== TASK TO COMPLETE ==
The data should be restated word for word, in full.

= = = =

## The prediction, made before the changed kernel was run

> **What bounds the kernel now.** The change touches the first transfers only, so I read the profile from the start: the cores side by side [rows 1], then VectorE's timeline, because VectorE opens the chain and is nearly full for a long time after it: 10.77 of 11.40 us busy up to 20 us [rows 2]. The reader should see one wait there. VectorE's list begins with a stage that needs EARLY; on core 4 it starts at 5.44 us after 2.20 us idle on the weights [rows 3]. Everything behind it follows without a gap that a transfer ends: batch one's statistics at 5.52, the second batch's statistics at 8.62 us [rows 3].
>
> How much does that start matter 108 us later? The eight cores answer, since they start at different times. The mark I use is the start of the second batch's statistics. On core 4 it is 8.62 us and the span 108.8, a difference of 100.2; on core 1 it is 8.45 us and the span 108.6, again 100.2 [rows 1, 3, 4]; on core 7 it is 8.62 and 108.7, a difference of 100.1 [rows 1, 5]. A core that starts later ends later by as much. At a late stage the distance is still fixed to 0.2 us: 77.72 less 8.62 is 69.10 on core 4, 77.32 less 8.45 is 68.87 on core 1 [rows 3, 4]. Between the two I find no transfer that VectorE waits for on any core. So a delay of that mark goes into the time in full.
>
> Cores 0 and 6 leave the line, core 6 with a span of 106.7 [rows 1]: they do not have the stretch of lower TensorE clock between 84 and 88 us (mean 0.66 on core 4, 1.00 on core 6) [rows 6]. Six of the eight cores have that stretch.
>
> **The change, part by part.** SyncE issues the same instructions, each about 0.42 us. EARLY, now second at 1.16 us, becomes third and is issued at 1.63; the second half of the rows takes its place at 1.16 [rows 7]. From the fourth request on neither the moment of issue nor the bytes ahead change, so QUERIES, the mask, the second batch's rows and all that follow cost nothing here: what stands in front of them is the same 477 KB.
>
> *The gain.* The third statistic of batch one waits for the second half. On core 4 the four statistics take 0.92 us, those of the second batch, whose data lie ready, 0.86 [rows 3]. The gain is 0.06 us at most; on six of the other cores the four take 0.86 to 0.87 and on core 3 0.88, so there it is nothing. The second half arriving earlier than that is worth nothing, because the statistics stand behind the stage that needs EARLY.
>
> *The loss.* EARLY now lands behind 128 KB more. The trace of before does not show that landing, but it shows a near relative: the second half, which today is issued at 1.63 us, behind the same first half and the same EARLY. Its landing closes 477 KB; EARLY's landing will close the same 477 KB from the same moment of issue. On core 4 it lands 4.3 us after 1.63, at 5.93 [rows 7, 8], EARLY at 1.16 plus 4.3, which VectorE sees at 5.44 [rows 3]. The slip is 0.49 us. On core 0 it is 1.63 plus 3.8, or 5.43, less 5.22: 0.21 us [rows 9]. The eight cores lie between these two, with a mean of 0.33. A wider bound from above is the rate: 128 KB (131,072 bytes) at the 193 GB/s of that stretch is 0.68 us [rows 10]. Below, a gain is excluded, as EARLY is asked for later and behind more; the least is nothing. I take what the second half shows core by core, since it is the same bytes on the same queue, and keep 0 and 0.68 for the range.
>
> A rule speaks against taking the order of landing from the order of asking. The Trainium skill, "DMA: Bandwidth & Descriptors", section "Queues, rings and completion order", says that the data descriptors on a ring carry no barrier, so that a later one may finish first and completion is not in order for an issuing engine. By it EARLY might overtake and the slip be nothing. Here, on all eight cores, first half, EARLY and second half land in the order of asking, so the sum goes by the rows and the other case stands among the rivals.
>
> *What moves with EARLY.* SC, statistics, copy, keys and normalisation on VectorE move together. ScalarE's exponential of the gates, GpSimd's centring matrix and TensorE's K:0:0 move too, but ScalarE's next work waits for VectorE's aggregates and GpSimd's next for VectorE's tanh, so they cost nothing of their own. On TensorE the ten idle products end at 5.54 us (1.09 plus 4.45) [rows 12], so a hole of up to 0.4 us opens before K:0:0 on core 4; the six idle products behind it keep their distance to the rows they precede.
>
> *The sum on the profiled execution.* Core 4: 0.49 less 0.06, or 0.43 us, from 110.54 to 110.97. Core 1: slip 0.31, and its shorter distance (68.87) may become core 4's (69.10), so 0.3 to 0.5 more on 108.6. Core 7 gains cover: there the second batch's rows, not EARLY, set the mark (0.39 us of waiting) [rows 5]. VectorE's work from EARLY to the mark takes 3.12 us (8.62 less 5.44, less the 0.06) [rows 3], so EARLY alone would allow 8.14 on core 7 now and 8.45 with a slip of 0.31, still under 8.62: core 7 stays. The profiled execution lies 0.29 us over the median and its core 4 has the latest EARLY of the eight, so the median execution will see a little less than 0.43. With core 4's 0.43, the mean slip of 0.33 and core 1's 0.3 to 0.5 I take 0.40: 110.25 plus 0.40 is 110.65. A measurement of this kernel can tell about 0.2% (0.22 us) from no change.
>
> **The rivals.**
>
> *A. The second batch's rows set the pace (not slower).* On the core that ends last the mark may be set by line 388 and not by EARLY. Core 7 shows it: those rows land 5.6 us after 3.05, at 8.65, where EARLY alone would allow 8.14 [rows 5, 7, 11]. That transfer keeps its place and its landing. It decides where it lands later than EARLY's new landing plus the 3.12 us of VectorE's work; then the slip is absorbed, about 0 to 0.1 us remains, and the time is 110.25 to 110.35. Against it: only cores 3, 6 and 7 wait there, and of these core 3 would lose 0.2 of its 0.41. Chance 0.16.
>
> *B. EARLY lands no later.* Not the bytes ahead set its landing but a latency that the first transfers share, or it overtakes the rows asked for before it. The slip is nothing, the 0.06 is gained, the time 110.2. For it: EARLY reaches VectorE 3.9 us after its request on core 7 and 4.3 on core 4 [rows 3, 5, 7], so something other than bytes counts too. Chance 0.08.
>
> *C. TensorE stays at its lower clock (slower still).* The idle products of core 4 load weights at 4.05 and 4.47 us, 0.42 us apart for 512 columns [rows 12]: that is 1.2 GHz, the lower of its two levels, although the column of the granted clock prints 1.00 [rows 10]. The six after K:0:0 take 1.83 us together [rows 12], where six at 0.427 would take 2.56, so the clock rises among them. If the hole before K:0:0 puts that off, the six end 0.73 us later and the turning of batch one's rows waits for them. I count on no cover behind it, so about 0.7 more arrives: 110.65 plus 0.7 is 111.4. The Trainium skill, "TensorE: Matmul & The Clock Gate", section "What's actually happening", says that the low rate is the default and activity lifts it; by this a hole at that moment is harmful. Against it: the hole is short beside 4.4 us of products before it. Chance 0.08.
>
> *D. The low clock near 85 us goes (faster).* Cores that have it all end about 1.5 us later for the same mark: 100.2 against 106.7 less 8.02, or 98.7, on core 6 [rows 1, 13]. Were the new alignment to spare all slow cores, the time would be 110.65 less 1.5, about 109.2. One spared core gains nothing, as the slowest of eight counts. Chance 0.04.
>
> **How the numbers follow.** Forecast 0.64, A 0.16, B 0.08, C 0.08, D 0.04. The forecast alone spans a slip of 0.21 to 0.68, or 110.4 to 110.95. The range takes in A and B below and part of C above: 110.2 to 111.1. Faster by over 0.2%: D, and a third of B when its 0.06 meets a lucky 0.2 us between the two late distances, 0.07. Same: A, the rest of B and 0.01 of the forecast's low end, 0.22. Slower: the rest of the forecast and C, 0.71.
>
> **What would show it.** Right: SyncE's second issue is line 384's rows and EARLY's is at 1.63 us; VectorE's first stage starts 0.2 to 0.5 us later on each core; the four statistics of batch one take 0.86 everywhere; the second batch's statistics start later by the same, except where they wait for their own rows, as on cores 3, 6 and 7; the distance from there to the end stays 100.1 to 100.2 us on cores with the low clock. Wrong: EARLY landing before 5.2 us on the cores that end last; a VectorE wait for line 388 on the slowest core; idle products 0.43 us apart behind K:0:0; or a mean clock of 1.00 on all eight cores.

= = = =

== RESPONSE TO THE TASK ==
## The prediction, made before the changed kernel was run

> **What bounds the kernel now.** The change touches the first transfers only, so I read the profile from the start: the cores side by side [rows 1], then VectorE's timeline, because VectorE opens the chain and is nearly full for a long time after it: 10.77 of 11.40 us busy up to 20 us [rows 2]. The reader should see one wait there. VectorE's list begins with a stage that needs EARLY; on core 4 it starts at 5.44 us after 2.20 us idle on the weights [rows 3]. Everything behind it follows without a gap that a transfer ends: batch one's statistics at 5.52, the second batch's statistics at 8.62 us [rows 3].
>
> How much does that start matter 108 us later? The eight cores answer, since they start at different times. The mark I use is the start of the second batch's statistics. On core 4 it is 8.62 us and the span 108.8, a difference of 100.2; on core 1 it is 8.45 us and the span 108.6, again 100.2 [rows 1, 3, 4]; on core 7 it is 8.62 and 108.7, a difference of 100.1 [rows 1, 5]. A core that starts later ends later by as much. At a late stage the distance is still fixed to 0.2 us: 77.72 less 8.62 is 69.10 on core 4, 77.32 less 8.45 is 68.87 on core 1 [rows 3, 4]. Between the two I find no transfer that VectorE waits for on any core. So a delay of that mark goes into the time in full.
>
> Cores 0 and 6 leave the line, core 6 with a span of 106.7 [rows 1]: they do not have the stretch of lower TensorE clock between 84 and 88 us (mean 0.66 on core 4, 1.00 on core 6) [rows 6]. Six of the eight cores have that stretch.
>
> **The change, part by part.** SyncE issues the same instructions, each about 0.42 us. EARLY, now second at 1.16 us, becomes third and is issued at 1.63; the second half of the rows takes its place at 1.16 [rows 7]. From the fourth request on neither the moment of issue nor the bytes ahead change, so QUERIES, the mask, the second batch's rows and all that follow cost nothing here: what stands in front of them is the same 477 KB.
>
> *The gain.* The third statistic of batch one waits for the second half. On core 4 the four statistics take 0.92 us, those of the second batch, whose data lie ready, 0.86 [rows 3]. The gain is 0.06 us at most; on six of the other cores the four take 0.86 to 0.87 and on core 3 0.88, so there it is nothing. The second half arriving earlier than that is worth nothing, because the statistics stand behind the stage that needs EARLY.
>
> *The loss.* EARLY now lands behind 128 KB more. The trace of before does not show that landing, but it shows a near relative: the second half, which today is issued at 1.63 us, behind the same first half and the same EARLY. Its landing closes 477 KB; EARLY's landing will close the same 477 KB from the same moment of issue. On core 4 it lands 4.3 us after 1.63, at 5.93 [rows 7, 8], EARLY at 1.16 plus 4.3, which VectorE sees at 5.44 [rows 3]. The slip is 0.49 us. On core 0 it is 1.63 plus 3.8, or 5.43, less 5.22: 0.21 us [rows 9]. The eight cores lie between these two, with a mean of 0.33. A wider bound from above is the rate: 128 KB (131,072 bytes) at the 193 GB/s of that stretch is 0.68 us [rows 10]. Below, a gain is excluded, as EARLY is asked for later and behind more; the least is nothing. I take what the second half shows core by core, since it is the same bytes on the same queue, and keep 0 and 0.68 for the range.
>
> A rule speaks against taking the order of landing from the order of asking. The Trainium skill, "DMA: Bandwidth & Descriptors", section "Queues, rings and completion order", says that the data descriptors on a ring carry no barrier, so that a later one may finish first and completion is not in order for an issuing engine. By it EARLY might overtake and the slip be nothing. Here, on all eight cores, first half, EARLY and second half land in the order of asking, so the sum goes by the rows and the other case stands among the rivals.
>
> *What moves with EARLY.* SC, statistics, copy, keys and normalisation on VectorE move together. ScalarE's exponential of the gates, GpSimd's centring matrix and TensorE's K:0:0 move too, but ScalarE's next work waits for VectorE's aggregates and GpSimd's next for VectorE's tanh, so they cost nothing of their own. On TensorE the ten idle products end at 5.54 us (1.09 plus 4.45) [rows 12], so a hole of up to 0.4 us opens before K:0:0 on core 4; the six idle products behind it keep their distance to the rows they precede.
>
> *The sum on the profiled execution.* Core 4: 0.49 less 0.06, or 0.43 us, from 110.54 to 110.97. Core 1: slip 0.31, and its shorter distance (68.87) may become core 4's (69.10), so 0.3 to 0.5 more on 108.6. Core 7 gains cover: there the second batch's rows, not EARLY, set the mark (0.39 us of waiting) [rows 5]. VectorE's work from EARLY to the mark takes 3.12 us (8.62 less 5.44, less the 0.06) [rows 3], so EARLY alone would allow 8.14 on core 7 now and 8.45 with a slip of 0.31, still under 8.62: core 7 stays. The profiled execution lies 0.29 us over the median and its core 4 has the latest EARLY of the eight, so the median execution will see a little less than 0.43. With core 4's 0.43, the mean slip of 0.33 and core 1's 0.3 to 0.5 I take 0.40: 110.25 plus 0.40 is 110.65. A measurement of this kernel can tell about 0.2% (0.22 us) from no change.
>
> **The rivals.**
>
> *A. The second batch's rows set the pace (not slower).* On the core that ends last the mark may be set by line 388 and not by EARLY. Core 7 shows it: those rows land 5.6 us after 3.05, at 8.65, where EARLY alone would allow 8.14 [rows 5, 7, 11]. That transfer keeps its place and its landing. It decides where it lands later than EARLY's new landing plus the 3.12 us of VectorE's work; then the slip is absorbed, about 0 to 0.1 us remains, and the time is 110.25 to 110.35. Against it: only cores 3, 6 and 7 wait there, and of these core 3 would lose 0.2 of its 0.41. Chance 0.16.
>
> *B. EARLY lands no later.* Not the bytes ahead set its landing but a latency that the first transfers share, or it overtakes the rows asked for before it. The slip is nothing, the 0.06 is gained, the time 110.2. For it: EARLY reaches VectorE 3.9 us after its request on core 7 and 4.3 on core 4 [rows 3, 5, 7], so something other than bytes counts too. Chance 0.08.
>
> *C. TensorE stays at its lower clock (slower still).* The idle products of core 4 load weights at 4.05 and 4.47 us, 0.42 us apart for 512 columns [rows 12]: that is 1.2 GHz, the lower of its two levels, although the column of the granted clock prints 1.00 [rows 10]. The six after K:0:0 take 1.83 us together [rows 12], where six at 0.427 would take 2.56, so the clock rises among them. If the hole before K:0:0 puts that off, the six end 0.73 us later and the turning of batch one's rows waits for them. I count on no cover behind it, so about 0.7 more arrives: 110.65 plus 0.7 is 111.4. The Trainium skill, "TensorE: Matmul & The Clock Gate", section "What's actually happening", says that the low rate is the default and activity lifts it; by this a hole at that moment is harmful. Against it: the hole is short beside 4.4 us of products before it. Chance 0.08.
>
> *D. The low clock near 85 us goes (faster).* Cores that have it all end about 1.5 us later for the same mark: 100.2 against 106.7 less 8.02, or 98.7, on core 6 [rows 1, 13]. Were the new alignment to spare all slow cores, the time would be 110.65 less 1.5, about 109.2. One spared core gains nothing, as the slowest of eight counts. Chance 0.04.
>
> **How the numbers follow.** Forecast 0.64, A 0.16, B 0.08, C 0.08, D 0.04. The forecast alone spans a slip of 0.21 to 0.68, or 110.4 to 110.95. The range takes in A and B below and part of C above: 110.2 to 111.1. Faster by over 0.2%: D, and a third of B when its 0.06 meets a lucky 0.2 us between the two late distances, 0.07. Same: A, the rest of B and 0.01 of the forecast's low end, 0.22. Slower: the rest of the forecast and C, 0.71.
>
> **What would show it.** Right: SyncE's second issue is line 384's rows and EARLY's is at 1.63 us; VectorE's first stage starts 0.2 to 0.5 us later on each core; the four statistics of batch one take 0.86 everywhere; the second batch's statistics start later by the same, except where they wait for their own rows, as on cores 3, 6 and 7; the distance from there to the end stays 100.1 to 100.2 us on cores with the low clock. Wrong: EARLY landing before 5.2 us on the cores that end last; a VectorE wait for line 388 on the slowest core; idle products 0.43 us apart behind K:0:0; or a mean clock of 1.00 on all eight cores.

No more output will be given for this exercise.